== Segment start ==

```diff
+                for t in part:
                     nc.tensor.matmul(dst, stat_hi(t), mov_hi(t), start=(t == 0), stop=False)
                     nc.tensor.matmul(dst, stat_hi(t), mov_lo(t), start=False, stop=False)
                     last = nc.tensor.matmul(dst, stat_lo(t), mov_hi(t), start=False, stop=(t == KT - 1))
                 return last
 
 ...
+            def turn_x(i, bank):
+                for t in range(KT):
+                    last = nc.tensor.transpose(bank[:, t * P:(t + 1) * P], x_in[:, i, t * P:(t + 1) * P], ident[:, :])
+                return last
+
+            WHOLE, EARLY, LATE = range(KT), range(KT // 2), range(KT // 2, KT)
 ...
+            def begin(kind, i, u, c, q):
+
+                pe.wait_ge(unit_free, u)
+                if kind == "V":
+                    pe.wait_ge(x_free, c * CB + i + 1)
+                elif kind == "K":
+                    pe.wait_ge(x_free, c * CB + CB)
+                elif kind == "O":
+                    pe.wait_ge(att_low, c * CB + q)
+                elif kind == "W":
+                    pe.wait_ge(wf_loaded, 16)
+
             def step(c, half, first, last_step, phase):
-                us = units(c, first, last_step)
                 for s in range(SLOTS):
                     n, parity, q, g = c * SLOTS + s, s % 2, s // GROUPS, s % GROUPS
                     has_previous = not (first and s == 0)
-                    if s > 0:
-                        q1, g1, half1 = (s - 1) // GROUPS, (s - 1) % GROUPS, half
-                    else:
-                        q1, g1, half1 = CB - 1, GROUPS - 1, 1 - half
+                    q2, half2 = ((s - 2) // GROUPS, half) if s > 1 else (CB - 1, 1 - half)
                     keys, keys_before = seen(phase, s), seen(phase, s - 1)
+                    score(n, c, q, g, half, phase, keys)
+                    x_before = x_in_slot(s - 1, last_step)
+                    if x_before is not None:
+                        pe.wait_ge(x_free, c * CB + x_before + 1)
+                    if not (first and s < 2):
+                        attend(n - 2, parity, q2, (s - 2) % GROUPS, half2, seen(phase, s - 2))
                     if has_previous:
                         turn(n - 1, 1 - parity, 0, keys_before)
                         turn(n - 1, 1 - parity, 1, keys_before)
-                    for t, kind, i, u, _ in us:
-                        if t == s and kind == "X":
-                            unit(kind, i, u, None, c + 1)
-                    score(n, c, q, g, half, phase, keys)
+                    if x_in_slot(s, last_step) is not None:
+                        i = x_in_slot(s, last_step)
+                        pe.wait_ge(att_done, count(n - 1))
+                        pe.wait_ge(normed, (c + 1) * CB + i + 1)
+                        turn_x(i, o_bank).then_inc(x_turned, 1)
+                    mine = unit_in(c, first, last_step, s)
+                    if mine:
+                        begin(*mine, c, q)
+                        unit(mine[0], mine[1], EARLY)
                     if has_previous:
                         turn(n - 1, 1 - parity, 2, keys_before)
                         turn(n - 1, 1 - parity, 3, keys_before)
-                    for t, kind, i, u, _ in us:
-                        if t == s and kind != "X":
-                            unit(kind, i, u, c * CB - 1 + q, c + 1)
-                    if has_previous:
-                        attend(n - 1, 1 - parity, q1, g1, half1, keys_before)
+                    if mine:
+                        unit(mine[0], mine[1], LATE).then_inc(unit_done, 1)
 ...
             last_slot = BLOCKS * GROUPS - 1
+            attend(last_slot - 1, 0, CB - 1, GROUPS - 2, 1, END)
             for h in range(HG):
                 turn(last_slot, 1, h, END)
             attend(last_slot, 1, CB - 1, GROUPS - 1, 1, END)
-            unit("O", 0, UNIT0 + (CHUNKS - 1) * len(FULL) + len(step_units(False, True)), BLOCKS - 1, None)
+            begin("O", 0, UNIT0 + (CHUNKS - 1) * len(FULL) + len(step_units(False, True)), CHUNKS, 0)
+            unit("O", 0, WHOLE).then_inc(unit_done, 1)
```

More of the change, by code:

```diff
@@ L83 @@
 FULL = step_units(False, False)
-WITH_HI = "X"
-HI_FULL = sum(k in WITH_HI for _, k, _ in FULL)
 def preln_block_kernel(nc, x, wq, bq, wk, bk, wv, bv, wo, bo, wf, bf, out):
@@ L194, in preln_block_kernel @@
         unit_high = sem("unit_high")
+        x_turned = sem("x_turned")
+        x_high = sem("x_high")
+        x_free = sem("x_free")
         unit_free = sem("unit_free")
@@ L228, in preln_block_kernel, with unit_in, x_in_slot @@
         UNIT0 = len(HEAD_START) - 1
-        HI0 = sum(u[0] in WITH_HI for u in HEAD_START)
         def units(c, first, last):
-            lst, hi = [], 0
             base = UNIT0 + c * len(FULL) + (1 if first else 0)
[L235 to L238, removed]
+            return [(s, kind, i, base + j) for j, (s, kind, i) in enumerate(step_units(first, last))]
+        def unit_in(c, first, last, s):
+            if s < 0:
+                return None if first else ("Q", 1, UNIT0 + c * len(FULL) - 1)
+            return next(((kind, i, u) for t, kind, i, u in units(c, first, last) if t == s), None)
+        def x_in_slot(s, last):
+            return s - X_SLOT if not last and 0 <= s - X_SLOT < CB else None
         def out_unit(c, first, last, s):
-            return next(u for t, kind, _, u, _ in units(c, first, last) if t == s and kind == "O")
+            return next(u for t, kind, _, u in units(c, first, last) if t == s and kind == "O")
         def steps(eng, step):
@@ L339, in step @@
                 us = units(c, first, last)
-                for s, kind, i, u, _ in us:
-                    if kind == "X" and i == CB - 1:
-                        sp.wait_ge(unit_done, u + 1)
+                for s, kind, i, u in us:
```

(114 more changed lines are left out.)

== Segment end ==
== Segment start ==

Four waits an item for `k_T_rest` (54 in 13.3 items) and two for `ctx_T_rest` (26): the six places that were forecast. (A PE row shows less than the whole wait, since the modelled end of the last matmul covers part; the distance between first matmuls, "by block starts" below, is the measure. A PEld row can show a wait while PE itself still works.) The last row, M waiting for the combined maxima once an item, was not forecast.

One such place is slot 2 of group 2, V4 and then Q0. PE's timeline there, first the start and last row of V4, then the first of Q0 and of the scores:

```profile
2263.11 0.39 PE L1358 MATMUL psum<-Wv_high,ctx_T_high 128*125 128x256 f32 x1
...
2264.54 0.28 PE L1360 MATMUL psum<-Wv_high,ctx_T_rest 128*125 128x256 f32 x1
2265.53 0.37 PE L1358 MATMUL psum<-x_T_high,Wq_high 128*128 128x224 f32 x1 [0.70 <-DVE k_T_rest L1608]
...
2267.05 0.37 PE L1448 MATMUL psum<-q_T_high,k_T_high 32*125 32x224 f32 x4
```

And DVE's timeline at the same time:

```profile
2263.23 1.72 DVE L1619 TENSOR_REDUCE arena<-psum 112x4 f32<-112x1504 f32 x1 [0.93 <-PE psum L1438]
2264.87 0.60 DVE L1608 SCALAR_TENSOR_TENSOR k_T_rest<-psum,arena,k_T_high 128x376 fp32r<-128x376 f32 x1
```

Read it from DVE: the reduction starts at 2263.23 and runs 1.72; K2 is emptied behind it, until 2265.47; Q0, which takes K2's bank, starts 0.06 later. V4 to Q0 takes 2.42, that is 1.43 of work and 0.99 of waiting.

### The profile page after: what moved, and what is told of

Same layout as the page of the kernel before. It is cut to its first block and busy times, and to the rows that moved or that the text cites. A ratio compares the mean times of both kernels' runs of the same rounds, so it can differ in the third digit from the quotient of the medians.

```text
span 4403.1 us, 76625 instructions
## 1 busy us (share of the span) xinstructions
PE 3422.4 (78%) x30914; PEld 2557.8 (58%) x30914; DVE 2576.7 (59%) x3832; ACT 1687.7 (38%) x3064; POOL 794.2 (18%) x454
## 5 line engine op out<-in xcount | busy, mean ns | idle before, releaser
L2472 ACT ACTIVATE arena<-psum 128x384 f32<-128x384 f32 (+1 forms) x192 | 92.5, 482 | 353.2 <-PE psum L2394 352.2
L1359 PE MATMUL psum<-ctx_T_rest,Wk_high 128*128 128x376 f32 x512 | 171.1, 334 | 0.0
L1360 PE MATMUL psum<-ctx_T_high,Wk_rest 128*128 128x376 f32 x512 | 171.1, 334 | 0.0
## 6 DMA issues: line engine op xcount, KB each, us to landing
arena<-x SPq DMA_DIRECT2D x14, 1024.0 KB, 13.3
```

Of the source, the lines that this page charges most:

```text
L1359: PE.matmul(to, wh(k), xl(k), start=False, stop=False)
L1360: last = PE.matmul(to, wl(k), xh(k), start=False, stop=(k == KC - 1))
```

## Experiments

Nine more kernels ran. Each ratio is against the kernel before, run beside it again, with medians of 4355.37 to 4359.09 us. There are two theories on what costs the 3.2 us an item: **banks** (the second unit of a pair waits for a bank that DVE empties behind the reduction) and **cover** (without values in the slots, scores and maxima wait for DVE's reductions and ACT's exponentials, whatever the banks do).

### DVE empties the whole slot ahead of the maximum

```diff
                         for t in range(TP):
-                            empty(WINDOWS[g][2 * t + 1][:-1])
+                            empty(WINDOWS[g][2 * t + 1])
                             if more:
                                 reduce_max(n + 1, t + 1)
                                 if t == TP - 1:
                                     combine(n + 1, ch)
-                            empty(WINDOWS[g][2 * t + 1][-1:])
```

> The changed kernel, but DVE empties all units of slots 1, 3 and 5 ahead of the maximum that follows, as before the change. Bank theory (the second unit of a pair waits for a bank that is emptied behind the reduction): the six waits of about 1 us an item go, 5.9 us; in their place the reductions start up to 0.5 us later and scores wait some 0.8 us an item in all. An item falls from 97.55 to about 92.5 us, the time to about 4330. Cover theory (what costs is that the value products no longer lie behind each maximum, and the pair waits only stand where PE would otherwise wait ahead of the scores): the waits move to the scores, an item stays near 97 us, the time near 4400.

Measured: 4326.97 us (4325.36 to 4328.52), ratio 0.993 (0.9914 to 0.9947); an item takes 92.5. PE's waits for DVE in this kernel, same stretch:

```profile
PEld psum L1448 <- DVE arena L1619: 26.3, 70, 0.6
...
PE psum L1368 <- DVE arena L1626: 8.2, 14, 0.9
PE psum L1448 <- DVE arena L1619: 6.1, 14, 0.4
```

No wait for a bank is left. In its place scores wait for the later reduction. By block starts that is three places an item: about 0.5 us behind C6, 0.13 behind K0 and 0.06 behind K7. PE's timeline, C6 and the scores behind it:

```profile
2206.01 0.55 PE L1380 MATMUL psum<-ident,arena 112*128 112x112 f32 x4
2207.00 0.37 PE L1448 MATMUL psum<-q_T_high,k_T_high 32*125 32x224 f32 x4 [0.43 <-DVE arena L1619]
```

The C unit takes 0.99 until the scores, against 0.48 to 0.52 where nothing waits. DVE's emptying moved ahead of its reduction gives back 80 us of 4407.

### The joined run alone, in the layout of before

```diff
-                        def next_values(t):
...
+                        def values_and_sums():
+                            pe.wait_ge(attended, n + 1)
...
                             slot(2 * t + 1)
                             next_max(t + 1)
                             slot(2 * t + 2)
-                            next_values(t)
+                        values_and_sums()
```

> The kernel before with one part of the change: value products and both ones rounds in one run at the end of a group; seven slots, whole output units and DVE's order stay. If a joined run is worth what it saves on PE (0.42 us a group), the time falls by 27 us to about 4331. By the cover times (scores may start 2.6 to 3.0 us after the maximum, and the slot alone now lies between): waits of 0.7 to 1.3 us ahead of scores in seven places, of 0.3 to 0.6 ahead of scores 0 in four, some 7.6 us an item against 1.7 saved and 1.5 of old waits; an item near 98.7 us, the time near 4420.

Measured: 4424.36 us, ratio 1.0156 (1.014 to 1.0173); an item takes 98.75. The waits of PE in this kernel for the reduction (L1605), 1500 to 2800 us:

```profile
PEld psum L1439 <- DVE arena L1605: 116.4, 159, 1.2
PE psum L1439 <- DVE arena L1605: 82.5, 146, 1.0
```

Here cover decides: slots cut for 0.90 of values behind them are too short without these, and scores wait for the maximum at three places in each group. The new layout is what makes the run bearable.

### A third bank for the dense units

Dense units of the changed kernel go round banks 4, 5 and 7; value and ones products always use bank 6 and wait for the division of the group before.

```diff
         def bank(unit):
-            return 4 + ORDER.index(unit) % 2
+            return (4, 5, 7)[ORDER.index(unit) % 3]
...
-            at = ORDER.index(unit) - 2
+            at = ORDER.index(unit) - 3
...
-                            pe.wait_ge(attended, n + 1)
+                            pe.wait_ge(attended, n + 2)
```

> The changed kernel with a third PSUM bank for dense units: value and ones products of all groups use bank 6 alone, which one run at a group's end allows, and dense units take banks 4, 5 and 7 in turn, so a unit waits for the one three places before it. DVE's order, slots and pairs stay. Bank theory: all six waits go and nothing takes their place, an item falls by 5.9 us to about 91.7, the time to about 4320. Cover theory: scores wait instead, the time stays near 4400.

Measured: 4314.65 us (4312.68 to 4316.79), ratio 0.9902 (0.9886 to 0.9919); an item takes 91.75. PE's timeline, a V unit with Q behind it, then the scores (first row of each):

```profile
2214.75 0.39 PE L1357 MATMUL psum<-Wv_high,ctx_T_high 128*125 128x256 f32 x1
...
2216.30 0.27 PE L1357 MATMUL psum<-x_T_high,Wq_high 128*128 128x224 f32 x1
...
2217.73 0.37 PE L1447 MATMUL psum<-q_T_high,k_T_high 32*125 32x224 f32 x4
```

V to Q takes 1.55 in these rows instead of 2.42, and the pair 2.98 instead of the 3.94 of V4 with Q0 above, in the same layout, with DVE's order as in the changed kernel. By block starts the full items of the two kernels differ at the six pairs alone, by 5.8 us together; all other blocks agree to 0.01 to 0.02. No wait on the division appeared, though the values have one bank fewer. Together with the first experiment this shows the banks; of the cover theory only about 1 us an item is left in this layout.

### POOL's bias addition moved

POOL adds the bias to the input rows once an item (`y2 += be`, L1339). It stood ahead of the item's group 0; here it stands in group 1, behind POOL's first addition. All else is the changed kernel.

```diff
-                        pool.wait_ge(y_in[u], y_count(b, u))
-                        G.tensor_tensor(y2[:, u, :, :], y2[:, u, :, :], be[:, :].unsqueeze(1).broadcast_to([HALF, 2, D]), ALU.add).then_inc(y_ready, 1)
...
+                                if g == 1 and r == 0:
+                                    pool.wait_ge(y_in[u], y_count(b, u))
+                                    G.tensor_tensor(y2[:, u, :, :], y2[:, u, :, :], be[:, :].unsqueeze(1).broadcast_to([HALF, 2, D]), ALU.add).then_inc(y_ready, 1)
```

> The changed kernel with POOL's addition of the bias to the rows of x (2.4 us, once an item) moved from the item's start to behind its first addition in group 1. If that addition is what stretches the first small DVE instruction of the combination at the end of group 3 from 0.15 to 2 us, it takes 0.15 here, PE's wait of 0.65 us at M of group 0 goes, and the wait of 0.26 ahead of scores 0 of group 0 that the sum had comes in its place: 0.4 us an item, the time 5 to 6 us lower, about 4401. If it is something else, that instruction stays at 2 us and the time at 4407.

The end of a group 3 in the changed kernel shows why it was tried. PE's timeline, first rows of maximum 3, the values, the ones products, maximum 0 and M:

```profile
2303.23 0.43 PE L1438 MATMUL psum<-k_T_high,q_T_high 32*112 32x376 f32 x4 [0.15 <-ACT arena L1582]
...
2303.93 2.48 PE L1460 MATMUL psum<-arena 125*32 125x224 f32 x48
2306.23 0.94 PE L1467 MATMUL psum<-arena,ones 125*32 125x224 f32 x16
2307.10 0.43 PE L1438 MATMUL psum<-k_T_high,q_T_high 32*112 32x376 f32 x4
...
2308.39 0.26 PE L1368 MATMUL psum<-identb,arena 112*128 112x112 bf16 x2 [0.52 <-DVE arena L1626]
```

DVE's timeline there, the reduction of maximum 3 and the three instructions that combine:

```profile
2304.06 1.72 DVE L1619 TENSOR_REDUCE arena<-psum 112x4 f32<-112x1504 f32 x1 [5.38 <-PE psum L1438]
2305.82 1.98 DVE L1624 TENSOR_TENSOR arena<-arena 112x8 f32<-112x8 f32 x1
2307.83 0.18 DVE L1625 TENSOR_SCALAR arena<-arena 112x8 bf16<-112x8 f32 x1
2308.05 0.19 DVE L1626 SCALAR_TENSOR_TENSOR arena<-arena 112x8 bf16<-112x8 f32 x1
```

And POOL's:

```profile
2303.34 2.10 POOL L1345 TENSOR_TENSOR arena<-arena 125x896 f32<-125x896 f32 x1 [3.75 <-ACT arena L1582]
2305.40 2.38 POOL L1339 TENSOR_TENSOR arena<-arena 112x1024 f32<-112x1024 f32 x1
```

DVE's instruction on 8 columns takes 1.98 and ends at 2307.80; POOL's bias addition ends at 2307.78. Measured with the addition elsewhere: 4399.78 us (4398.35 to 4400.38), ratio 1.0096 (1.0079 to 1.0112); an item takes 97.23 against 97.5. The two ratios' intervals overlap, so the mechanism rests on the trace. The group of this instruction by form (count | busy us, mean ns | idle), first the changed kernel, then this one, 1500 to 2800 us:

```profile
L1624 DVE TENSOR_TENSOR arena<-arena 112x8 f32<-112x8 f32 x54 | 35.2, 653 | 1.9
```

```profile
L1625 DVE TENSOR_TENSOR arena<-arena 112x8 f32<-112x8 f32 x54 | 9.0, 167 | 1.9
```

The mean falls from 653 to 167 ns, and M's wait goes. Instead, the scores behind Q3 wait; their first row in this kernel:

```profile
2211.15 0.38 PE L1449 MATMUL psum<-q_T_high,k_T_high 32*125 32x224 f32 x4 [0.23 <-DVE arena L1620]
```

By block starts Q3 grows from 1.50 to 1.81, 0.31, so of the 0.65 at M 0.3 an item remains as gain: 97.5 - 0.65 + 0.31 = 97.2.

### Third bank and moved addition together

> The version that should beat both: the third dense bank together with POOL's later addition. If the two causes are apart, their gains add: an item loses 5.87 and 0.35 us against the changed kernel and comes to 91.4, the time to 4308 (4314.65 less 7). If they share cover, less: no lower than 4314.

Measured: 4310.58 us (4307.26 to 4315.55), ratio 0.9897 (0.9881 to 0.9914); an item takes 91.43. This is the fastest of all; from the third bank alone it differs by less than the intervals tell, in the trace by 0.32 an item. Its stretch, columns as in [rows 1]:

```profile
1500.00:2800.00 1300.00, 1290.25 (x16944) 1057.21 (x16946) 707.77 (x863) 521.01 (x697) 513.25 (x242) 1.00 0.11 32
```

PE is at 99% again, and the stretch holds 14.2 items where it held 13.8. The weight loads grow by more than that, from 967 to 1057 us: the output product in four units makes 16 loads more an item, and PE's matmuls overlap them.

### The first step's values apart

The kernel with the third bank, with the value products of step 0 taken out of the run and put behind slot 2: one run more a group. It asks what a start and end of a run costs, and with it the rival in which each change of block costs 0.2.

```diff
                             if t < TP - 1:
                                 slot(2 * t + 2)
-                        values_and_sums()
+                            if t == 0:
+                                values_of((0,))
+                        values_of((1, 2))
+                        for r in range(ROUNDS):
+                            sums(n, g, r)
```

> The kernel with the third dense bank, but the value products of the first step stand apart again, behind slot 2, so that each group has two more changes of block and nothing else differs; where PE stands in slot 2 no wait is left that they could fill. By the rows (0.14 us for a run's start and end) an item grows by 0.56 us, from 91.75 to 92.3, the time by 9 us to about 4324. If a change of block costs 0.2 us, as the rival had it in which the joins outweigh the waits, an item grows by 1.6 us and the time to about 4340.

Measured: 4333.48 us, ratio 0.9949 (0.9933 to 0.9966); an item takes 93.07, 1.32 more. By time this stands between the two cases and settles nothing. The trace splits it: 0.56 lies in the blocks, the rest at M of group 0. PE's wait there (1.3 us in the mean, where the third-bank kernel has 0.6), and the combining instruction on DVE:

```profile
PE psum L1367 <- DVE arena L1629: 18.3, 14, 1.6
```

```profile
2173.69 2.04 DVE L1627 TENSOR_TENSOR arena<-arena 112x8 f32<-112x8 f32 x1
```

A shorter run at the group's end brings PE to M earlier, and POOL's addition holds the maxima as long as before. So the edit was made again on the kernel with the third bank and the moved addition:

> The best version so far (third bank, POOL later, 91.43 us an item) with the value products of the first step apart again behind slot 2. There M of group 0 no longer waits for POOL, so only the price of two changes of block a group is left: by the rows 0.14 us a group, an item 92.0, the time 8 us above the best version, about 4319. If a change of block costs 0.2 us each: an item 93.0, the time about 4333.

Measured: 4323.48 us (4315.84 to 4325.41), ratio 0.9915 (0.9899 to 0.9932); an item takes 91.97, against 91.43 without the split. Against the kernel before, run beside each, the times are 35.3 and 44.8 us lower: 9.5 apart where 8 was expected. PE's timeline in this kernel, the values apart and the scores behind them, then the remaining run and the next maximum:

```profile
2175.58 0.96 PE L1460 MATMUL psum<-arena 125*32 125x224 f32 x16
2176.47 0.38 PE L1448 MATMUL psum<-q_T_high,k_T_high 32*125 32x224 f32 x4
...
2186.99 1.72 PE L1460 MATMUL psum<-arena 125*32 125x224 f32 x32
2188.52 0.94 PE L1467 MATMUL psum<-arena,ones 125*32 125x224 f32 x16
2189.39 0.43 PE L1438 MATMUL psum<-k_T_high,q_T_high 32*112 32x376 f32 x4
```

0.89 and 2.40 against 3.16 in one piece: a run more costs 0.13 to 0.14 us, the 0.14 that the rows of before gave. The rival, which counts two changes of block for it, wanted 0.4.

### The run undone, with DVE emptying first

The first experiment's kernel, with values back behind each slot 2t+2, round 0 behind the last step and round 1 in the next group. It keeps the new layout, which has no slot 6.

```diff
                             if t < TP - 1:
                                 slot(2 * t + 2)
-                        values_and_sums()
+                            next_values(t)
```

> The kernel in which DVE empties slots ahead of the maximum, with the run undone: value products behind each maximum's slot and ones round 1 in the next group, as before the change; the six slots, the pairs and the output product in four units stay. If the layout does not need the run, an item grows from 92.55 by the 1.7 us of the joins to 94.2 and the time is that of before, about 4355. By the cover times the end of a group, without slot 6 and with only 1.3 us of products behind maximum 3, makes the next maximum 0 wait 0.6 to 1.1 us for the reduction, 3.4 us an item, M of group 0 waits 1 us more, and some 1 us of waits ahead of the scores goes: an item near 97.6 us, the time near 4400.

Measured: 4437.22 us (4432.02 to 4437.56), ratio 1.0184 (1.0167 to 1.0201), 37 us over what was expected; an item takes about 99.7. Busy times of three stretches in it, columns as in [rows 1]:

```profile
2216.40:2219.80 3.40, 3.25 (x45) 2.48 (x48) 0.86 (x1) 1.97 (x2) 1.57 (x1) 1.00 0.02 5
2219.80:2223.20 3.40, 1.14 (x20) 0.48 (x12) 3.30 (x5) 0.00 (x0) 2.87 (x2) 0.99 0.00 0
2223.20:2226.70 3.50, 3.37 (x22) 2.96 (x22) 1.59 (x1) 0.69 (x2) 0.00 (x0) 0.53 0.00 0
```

== Segment end ==

** Task description **
Where the string "base" shows up in the listing above, copy the line that holds it.

** Answer space **
             base = UNIT0 + c * len(FULL) + (1 if first else 0)
+            return [(s, kind, i, base + j) for j, (s, kind, i) in enumerate(step_units(first, last))]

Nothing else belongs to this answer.